天皇のプレッツェル
イラク戦争の時のブッシュの演説を聞いていて「かっこいいなあ」と思ったことが何度もあります。「いかんいかん」と思うのですが、かっこいいものはかっこいい。「本来は望む戦いではないが、こうなってしまってはしかたない。私はしりぞくことはせず戦う」という静かで断固とした決意がシンプルな言葉で語られていました。
ハリソン・フォードがテロリストと戦う大統領の役を演じた映画がありましたが、ああいう映画に出てくる「かっこいい大統領」の類型によく似ています。ブッシュの演説はプロの演じる大統領と甲乙つげかたいレベルだと思います。狭義のかっこよさではさすがにハリソン・フォードにわずかに劣りますが、ブッシュにはそれを補うだけの「リアリティ」がある。どちらもアメリカ人の心の中にある「大人」のシンボルを体現化する商売ですから、この場合、どちらがプロでどちらがアマチュアなのかよくわかりませんが。
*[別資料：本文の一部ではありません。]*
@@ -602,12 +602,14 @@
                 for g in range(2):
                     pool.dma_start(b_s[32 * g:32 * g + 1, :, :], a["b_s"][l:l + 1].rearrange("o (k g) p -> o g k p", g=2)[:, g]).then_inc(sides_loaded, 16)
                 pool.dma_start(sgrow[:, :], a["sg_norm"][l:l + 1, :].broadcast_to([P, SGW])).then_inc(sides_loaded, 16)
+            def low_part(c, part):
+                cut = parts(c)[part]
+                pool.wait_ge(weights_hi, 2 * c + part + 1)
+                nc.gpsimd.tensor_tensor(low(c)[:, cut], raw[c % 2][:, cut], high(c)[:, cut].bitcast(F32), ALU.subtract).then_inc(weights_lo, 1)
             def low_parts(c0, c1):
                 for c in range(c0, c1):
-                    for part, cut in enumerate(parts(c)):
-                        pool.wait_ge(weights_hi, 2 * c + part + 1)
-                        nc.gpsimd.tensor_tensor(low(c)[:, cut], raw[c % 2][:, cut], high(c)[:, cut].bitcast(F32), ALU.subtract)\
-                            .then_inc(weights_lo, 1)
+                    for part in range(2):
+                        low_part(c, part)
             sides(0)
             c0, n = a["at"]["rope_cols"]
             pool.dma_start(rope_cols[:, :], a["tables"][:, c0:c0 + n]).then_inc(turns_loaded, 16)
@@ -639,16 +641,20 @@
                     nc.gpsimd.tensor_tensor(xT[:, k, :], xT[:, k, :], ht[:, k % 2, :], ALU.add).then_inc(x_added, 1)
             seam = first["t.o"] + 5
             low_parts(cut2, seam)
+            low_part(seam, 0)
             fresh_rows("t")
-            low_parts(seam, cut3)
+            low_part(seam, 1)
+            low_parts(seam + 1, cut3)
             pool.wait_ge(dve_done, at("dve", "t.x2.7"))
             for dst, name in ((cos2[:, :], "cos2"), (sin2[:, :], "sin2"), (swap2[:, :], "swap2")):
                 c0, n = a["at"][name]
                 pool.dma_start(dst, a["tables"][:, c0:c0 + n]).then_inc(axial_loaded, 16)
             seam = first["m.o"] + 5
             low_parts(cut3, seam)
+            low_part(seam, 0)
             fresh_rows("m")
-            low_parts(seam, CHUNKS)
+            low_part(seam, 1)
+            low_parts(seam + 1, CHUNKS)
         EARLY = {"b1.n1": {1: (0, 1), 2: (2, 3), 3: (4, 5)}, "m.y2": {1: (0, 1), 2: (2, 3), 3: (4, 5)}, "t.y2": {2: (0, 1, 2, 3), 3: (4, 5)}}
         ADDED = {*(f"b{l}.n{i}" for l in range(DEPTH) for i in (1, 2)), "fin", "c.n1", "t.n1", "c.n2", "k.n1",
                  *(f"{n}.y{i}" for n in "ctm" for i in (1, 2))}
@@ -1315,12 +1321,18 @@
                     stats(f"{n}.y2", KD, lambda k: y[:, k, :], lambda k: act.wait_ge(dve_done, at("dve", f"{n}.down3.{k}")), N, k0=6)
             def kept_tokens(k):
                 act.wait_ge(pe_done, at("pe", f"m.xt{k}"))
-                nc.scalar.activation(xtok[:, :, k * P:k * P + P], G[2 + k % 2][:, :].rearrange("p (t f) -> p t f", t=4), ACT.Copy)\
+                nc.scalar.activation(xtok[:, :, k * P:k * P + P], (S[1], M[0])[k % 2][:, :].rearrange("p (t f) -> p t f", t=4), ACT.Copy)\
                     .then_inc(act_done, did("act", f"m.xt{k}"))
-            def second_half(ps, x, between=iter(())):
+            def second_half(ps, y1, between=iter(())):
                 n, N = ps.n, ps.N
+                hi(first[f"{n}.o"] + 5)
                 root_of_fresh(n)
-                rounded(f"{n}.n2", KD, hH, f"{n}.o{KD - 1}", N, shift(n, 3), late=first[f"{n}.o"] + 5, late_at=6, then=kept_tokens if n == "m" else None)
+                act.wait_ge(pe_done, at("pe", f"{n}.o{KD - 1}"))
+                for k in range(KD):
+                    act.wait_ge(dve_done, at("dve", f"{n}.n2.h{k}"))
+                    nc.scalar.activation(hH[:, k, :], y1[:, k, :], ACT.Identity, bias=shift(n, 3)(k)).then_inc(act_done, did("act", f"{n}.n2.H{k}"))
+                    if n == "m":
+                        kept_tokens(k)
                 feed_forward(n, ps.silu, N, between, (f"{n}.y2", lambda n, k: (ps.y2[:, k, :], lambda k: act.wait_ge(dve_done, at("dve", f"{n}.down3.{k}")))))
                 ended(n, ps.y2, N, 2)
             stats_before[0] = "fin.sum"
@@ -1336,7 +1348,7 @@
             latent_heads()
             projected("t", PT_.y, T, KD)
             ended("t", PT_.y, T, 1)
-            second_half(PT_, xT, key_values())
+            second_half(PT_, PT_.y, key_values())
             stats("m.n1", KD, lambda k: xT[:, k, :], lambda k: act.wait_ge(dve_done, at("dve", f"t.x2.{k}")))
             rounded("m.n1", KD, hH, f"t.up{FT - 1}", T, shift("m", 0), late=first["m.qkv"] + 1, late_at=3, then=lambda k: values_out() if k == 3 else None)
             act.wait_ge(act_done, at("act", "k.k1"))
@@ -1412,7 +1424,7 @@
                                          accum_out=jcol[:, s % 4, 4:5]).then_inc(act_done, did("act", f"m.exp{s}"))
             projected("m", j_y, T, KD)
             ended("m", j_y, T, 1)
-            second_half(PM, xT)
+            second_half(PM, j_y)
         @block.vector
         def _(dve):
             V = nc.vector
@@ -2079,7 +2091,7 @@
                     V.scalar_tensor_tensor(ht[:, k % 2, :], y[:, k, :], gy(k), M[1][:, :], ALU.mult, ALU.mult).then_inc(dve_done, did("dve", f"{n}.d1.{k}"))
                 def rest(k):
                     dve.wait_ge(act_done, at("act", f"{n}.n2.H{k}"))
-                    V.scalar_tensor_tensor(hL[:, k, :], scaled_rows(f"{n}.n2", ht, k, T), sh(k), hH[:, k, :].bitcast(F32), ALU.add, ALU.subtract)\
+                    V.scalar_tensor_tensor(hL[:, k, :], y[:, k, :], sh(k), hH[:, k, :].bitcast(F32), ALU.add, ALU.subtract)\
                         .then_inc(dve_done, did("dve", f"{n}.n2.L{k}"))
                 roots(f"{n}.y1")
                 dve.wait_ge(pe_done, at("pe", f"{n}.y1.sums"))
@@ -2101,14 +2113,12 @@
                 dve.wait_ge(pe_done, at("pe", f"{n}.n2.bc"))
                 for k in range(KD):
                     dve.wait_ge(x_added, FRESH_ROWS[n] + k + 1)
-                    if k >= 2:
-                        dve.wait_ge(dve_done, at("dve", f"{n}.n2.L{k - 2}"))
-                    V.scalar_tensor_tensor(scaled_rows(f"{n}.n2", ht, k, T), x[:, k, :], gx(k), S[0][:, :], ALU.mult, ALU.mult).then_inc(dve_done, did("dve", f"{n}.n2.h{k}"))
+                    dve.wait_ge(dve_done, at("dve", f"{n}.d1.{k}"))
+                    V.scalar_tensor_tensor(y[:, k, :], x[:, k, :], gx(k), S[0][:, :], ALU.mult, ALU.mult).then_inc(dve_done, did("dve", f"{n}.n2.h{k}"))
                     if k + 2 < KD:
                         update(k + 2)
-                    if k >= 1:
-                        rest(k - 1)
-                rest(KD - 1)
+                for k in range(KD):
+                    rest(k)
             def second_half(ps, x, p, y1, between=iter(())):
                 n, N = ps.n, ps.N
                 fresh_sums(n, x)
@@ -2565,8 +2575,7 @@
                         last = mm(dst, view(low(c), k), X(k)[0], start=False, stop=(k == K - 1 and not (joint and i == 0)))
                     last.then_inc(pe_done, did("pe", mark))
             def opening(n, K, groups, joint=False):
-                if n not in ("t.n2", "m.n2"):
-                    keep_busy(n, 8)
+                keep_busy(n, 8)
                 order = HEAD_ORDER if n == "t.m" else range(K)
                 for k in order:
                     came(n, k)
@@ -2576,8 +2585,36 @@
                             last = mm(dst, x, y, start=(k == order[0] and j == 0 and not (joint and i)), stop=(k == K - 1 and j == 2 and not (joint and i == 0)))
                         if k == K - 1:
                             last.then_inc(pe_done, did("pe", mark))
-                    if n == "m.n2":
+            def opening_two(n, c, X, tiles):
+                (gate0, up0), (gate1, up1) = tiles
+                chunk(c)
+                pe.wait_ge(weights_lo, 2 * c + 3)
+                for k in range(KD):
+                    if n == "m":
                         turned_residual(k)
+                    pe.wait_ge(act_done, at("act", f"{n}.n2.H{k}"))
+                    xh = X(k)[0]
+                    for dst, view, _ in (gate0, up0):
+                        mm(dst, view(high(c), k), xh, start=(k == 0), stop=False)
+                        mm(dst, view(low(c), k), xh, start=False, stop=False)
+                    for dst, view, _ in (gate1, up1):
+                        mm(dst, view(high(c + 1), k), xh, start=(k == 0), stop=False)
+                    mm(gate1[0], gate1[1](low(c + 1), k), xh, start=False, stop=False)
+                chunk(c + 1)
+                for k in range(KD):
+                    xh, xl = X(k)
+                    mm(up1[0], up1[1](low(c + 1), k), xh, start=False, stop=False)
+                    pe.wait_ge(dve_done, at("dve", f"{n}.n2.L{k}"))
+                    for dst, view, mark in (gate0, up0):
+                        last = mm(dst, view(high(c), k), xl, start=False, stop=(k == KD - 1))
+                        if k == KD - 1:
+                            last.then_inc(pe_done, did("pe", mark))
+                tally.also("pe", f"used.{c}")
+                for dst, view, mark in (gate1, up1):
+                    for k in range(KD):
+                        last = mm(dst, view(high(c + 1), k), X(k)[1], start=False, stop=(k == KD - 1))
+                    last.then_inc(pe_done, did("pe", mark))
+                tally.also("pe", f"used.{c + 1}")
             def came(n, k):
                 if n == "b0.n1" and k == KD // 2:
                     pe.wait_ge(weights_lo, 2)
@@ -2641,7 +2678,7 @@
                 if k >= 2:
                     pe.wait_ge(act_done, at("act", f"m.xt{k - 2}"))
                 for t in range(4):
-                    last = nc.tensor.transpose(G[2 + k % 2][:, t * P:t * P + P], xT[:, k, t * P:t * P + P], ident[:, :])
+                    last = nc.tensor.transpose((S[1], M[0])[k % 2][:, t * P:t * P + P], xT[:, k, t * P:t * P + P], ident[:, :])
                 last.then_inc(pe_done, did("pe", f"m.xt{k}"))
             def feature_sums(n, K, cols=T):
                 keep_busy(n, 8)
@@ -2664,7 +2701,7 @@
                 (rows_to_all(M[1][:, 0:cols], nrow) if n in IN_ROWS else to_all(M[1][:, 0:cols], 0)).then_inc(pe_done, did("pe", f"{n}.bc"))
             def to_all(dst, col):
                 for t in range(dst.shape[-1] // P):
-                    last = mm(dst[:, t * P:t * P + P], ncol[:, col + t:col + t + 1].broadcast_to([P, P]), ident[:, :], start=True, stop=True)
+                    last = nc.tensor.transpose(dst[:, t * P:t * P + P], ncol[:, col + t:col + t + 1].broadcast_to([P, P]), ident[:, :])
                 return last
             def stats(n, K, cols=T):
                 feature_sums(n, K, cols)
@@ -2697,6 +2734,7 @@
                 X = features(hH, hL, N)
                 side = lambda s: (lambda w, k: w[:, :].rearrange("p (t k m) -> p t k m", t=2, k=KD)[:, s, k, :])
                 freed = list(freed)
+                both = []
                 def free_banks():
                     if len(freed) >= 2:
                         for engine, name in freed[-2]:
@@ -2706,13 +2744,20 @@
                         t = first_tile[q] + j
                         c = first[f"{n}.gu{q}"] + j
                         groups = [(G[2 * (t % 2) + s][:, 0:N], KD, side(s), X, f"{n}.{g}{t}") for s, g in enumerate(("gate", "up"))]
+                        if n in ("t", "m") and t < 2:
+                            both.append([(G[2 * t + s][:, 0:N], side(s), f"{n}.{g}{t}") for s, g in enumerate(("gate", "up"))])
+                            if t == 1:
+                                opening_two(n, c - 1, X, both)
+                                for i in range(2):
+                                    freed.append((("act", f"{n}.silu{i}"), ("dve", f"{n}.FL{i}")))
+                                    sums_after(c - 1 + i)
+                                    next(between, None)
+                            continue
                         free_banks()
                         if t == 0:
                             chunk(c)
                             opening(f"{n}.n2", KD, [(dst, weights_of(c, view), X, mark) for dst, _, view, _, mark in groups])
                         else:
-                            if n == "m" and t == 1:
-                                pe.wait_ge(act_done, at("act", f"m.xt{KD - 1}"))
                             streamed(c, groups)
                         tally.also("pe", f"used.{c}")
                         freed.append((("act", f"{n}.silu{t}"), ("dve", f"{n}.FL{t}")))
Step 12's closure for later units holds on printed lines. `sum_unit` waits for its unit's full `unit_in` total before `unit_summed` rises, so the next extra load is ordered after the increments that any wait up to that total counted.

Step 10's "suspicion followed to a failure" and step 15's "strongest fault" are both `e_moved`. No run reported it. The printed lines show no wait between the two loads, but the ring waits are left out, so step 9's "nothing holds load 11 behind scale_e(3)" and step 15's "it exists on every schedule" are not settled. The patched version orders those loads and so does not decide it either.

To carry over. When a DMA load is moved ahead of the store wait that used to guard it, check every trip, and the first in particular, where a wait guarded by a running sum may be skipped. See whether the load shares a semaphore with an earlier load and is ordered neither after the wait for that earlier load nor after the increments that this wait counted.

ただ、ハリソン・フォードは撮影が終わったら豪邸の奥にひっこむことができますが、ブッシュの方は24時間営業です。その分だけ、厳しいものがあると思います。だから、プレッツェルを喉につまらせるなんていう、フロイトが生きてたら手を叩いて喜びそうなことをしでかす。いつもいつも沈着冷静な「大人」をやっているので、影の部分が吹き出してくるんですね。そう言えば、パパブッシュも日本に来た時、晩餐会で気持ち悪くなってゲーゲーというかなりカッコ悪いことをしてます。
でも、こういう影の部分をある程度晒せる人格の方が健全な人格ですね。
日本では、国民の心の中の「大人」の象徴は天皇の仕事です。憲法でそんな仕事を決められてしまうあの方も、さぞかし大変だと思います。いや、どうなんだろ。素でやっててああなるのかもしれない。私はあの方よりだいぶ育ちが悪いんで、よくわかりません。
天皇にとって「プレッツェル」に相当する「大人」じゃない部分が吹き出した事件が、あるのかないのかそれはわからない。でも、そういう失態があったとしても日本では、なかなか外に出てこないのではないかと思います。例えば、天皇家の日常生活が時々テレビ紹介されますが、パソコンやネットをやっているのかどうかは不明ですよね。
雅子様だったら、あなたや私よりずっとうまくパソコンを使いこなしていても不思議ではないかと思いますが、宮内庁御用達サイトのリンク集なんっていうのは見たことがない。カステラや果物と違って、こういうものには「大人」の選択肢が無いんでしょうね。どういうサイトを選んでも「大人」のイメージに合わない。そういう「象徴」からはずれた「プレッツェル」的なことは、全部隠蔽されているのだと思います。そしてそれは、天皇家や宮内庁の意思ではなく、国民がそういうことを望んでいるのだと思います。
日本で「大人」のイメージが固すぎて狭すぎるのは、そういう事情なのかもしれません。でも最近は、「ひろゆき」という「ひろひと」の影の部分を受け持つ人がいるので、アメリカよりトータルで健全な表現のある国になったと思うこともありますが。